Journal of Data Science, v.9, no.1, p.93-110

Multilevel Logistic Regression Analysis Applied to Binary Contraceptive Prevalence Data

by Md. Hasinur Rahaman Khan and J. Ewart H. Shaw

In public health, demography and sociology, large-scale surveys often follow a hierarchical data structure as the surveys are based on multistage stratified cluster sampling. The appropriate approach to analyzing such survey data is therefore based on nested sources of variability which come from different levels of the hierarchy. When the variance of the residual errors is correlated between individual observations as a result of these nested structures, traditional logistic regression is inappropriate. We use the 2004 Bangladesh Demographic and Health Survey (BDHS) contraceptive binary data which is a multistage stratified cluster dataset. This dataset is used to exemplify all aspects of working with multilevel logistic regression models, including model conceptualization, model description, understanding of the structure of required multilevel data, estimation of the model via the statistical package \emph{MLwiN}, comparison between different estimations, and investigation of the selected determinants of contraceptive use.

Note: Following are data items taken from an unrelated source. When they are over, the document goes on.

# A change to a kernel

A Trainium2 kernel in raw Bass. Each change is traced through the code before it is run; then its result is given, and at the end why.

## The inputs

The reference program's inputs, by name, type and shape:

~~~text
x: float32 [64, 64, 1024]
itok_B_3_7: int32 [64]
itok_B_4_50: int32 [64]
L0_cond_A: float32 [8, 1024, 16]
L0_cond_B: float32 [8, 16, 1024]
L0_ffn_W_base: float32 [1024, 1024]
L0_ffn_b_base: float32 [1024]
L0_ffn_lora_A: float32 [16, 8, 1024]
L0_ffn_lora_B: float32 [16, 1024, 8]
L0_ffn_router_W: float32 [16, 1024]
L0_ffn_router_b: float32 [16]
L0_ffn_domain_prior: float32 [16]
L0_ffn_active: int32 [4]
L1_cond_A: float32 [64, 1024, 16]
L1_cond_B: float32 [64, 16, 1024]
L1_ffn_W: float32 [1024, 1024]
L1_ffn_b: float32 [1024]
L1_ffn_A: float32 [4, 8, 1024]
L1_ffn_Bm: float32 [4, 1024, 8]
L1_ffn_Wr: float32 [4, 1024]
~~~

Journal of Data Science, v.9, no.1, p.111-126

Test Procedures for Change Point in a General Class of Distributions

by S. M. Sadooghi-Alvandi, A. R. Nematollahi, Reza Habibi

This paper is concerned with the change point analysis in a general class of distributions. The quasi-Bayes and likelihood ratio test procedures are considered to test the null hypothesis of no change point. Exact and asymptotic behaviors of the two test statistics are derived. To compare the performances of two test procedures, numerical significance levels and powers of tests are tabulated for certain selected values of the parameters. Estimation of change point based on these two test procedures are considered. The epidemic change point problem is studied as an alternative model for the single change point model. A real data set with epidemic change model is analyzed by two test procedures.

Journal of Data Science, v.9, no.1, p.127-138

Adjusting for Treatment Effect when Estimating or Testing Genetic Effect is of Main Interest

by Yuanjia Wang and Yixin Fang

It is known that "standard methods for estimating the causal effect of a time-varying treatment on the mean of a repeated measures outcome (for example, GEE regression) may be biased when there are time-dependent variables that are simultaneously confounders of the effect of interest and are predicted by previous treatment" (Hernan et al. 2002). Inverse-probability of treatment weighted (IPTW) methods are developed in the literature of causal inference. In genetic studies, however, the main interest is to estimate or test the genetic effect rather than the treatment effect. In this work, we describe an IPTW method that provides unbiased estimate for the genetic effect, and discuss how to develop a family-based association test using IPTW for family-based studies. We apply the developed methods to systolic blood pressure data in Framingham Heart Study, where some subjects took antihypertensive treatment during the course of study.